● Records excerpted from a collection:
+++

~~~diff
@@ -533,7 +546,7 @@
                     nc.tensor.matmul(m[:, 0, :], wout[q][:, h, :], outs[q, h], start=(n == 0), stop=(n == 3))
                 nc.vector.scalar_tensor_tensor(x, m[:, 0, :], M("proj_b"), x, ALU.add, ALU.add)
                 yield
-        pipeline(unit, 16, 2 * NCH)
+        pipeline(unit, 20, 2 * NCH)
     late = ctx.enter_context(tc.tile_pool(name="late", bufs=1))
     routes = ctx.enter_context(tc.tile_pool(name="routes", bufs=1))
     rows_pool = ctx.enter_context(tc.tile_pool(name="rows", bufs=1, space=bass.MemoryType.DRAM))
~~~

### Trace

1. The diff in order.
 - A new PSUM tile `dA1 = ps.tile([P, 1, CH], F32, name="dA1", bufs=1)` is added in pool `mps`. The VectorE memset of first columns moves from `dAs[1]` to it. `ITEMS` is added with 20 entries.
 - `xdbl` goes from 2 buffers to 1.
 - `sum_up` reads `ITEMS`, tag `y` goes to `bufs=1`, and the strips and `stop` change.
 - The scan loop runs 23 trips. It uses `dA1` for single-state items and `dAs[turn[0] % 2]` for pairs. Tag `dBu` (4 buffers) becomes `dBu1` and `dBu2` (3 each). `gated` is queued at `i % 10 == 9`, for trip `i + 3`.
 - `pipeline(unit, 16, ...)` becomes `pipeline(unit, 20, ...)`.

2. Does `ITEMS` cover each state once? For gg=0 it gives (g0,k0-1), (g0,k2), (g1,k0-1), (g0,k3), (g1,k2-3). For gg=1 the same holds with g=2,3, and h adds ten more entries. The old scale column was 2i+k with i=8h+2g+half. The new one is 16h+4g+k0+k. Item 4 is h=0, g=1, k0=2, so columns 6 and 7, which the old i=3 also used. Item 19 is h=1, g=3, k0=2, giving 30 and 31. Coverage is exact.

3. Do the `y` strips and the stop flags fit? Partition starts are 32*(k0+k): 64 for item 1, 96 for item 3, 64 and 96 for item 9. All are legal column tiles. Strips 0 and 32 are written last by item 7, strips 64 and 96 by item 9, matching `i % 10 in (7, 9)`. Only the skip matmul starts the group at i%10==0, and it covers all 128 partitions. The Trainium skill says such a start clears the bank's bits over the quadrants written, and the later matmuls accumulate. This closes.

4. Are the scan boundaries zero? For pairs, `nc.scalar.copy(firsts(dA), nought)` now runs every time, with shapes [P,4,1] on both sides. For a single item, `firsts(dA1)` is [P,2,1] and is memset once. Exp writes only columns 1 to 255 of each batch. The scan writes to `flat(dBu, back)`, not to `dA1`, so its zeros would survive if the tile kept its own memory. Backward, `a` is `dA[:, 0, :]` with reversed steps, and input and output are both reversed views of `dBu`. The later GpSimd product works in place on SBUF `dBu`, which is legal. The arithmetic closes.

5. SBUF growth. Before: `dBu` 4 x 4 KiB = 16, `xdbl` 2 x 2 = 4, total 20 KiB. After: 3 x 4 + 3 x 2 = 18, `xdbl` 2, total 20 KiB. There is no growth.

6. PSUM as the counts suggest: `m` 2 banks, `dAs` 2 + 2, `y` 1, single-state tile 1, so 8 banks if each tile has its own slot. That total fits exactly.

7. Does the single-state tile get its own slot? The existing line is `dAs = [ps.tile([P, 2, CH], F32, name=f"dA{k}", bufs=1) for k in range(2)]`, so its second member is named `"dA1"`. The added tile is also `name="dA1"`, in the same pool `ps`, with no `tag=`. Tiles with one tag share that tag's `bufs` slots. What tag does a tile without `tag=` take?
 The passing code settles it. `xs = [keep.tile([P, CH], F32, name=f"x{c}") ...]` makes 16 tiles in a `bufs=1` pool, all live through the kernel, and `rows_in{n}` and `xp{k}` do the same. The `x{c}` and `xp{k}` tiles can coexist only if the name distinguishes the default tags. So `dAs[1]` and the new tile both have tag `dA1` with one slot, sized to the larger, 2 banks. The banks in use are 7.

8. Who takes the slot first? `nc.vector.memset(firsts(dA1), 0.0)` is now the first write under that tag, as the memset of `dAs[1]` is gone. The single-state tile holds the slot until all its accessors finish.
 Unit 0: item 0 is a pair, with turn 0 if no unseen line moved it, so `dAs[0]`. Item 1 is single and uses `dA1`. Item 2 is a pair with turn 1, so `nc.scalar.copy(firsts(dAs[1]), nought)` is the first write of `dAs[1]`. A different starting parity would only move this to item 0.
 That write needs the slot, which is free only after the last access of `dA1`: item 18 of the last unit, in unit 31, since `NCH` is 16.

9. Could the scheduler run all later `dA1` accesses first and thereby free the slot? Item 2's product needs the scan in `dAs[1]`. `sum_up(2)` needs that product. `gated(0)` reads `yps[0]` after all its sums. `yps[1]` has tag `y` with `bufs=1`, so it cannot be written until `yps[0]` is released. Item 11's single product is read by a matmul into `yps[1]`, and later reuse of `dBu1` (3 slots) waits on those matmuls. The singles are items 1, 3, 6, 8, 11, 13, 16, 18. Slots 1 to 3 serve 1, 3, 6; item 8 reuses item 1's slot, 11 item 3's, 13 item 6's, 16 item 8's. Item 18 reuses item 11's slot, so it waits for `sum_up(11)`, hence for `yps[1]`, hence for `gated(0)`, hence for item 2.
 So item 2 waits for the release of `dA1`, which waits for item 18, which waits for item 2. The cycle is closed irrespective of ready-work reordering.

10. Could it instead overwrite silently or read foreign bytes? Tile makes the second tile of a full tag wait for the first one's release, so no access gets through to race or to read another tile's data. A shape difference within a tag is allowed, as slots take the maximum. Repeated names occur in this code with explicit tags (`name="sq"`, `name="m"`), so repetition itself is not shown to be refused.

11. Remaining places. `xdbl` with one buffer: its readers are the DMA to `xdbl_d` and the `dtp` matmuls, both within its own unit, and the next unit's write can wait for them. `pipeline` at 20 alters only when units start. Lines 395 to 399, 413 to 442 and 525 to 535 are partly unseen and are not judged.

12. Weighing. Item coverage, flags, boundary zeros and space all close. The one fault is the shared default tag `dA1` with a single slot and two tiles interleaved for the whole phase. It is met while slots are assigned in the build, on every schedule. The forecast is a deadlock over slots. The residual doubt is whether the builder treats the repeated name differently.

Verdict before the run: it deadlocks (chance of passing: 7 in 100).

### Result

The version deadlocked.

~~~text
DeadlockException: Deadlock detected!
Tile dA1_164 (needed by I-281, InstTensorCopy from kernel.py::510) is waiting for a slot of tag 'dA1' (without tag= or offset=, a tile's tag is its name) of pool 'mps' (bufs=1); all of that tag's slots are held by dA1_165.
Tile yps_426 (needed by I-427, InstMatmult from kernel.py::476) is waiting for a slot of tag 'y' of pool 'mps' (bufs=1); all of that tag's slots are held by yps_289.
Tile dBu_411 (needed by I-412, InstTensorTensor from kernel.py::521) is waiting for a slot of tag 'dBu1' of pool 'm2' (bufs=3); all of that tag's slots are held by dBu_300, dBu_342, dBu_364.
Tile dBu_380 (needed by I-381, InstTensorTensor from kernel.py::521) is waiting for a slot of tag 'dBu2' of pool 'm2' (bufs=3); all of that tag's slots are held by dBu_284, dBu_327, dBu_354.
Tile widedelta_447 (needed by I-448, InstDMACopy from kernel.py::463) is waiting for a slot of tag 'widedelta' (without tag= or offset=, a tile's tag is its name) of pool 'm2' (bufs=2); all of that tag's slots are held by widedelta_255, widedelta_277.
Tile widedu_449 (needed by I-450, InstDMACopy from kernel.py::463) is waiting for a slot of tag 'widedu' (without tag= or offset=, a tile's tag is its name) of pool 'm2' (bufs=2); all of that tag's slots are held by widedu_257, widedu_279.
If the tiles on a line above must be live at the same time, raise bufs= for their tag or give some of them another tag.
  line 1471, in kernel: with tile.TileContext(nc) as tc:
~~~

+++

● WORK TO COMPLETE: Among the entries above, locate the lines containing "- The scan loop" and "4. Are the scan", and transcribe exactly those two lines and all lines between.

● TASK SOLUTION:
 - The scan loop runs 23 trips. It uses `dA1` for single-state items and `dAs[turn[0] % 2]` for pairs. Tag `dBu` (4 buffers) becomes `dBu1` and `dBu2` (3 each). `gated` is queued at `i % 10 == 9`, for trip `i + 3`.
 - `pipeline(unit, 16, ...)` becomes `pipeline(unit, 20, ...)`.

2. Does `ITEMS` cover each state once? For gg=0 it gives (g0,k0-1), (g0,k2), (g1,k0-1), (g0,k3), (g1,k2-3). For gg=1 the same holds with g=2,3, and h adds ten more entries. The old scale column was 2i+k with i=8h+2g+half. The new one is 16h+4g+k0+k. Item 4 is h=0, g=1, k0=2, so columns 6 and 7, which the old i=3 also used. Item 19 is h=1, g=3, k0=2, giving 30 and 31. Coverage is exact.

3. Do the `y` strips and the stop flags fit? Partition starts are 32*(k0+k): 64 for item 1, 96 for item 3, 64 and 96 for item 9. All are legal column tiles. Strips 0 and 32 are written last by item 7, strips 64 and 96 by item 9, matching `i % 10 in (7, 9)`. Only the skip matmul starts the group at i%10==0, and it covers all 128 partitions. The Trainium skill says such a start clears the bank's bits over the quadrants written, and the later matmuls accumulate. This closes.

4. Are the scan boundaries zero? For pairs, `nc.scalar.copy(firsts(dA), nought)` now runs every time, with shapes [P,4,1] on both sides. For a single item, `firsts(dA1)` is [P,2,1] and is memset once. Exp writes only columns 1 to 255 of each batch. The scan writes to `flat(dBu, back)`, not to `dA1`, so its zeros would survive if the tile kept its own memory. Backward, `a` is `dA[:, 0, :]` with reversed steps, and input and output are both reversed views of `dBu`. The later GpSimd product works in place on SBUF `dBu`, which is legal. The arithmetic closes.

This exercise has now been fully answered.